Carlos Fraga and colleagues explain that nerve agents, like sarin (also called GB), are some of the most toxic and fast-acting chemical warfare agents in existence. As seen in the 1994 and 1995 GB attacks in Japan, symptoms -- such as a runny nose and a tightness in the chest -- can appear within seconds, followed by nausea and difficulty breathing. Although traces of the agent remain after such attacks, there has been no practical way of tracing the agent back to its source ingredients. Fraga's team sought to develop a way to do just that.
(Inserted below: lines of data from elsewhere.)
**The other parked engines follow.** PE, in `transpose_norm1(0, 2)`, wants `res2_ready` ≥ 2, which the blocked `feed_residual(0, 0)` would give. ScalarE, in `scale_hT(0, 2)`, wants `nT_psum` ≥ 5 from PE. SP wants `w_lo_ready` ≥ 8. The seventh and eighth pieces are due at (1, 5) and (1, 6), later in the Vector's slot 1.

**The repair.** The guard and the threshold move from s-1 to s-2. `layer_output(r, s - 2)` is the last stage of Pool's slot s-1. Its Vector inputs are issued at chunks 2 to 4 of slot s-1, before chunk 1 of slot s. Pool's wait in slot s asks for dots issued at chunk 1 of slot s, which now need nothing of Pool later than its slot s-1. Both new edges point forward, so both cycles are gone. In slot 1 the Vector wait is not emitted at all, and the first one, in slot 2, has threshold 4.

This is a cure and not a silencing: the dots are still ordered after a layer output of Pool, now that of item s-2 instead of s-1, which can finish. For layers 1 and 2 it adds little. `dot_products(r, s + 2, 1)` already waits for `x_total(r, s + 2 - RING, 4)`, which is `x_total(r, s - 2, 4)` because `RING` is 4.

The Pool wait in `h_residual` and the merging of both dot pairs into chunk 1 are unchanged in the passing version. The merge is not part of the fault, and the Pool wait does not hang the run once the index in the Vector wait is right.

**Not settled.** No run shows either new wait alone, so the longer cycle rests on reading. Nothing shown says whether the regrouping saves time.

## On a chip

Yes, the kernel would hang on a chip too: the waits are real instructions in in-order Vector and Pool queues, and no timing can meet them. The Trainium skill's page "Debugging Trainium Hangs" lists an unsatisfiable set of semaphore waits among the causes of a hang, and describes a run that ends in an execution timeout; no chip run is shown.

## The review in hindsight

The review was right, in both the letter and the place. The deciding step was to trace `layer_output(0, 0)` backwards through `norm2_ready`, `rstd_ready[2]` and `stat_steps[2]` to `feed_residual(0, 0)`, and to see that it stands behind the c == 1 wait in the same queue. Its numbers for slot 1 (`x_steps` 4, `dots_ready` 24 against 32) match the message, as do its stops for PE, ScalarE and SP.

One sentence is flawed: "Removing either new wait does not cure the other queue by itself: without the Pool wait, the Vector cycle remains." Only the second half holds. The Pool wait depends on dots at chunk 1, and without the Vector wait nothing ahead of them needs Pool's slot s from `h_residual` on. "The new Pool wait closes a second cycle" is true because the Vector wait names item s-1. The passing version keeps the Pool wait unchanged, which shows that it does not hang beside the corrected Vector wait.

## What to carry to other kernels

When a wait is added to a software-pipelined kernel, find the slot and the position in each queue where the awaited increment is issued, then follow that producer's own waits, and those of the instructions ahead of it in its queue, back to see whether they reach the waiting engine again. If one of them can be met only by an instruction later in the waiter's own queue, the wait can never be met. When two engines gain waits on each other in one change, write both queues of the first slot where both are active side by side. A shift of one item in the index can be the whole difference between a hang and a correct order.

Fraga's group describes a method called "impurity profiling" that identifies impurities in a GB sample at a crime scene and matches them like a fingerprint to the impurities in the source chemicals, pinpointing the likely source. They found that up to 88 percent of the impurities in source chemicals used to make GB can wind up in the finished product, and these impurities are unique, like a fingerprint. Using standard laboratory instruments, they performed impurity profiling and correctly identified the starting materials used for two different batches of GB. "This remarkable outcome may one day become a basis for using impurity profiling to help find and prosecute perpetrators of chemical attacks," say the researchers.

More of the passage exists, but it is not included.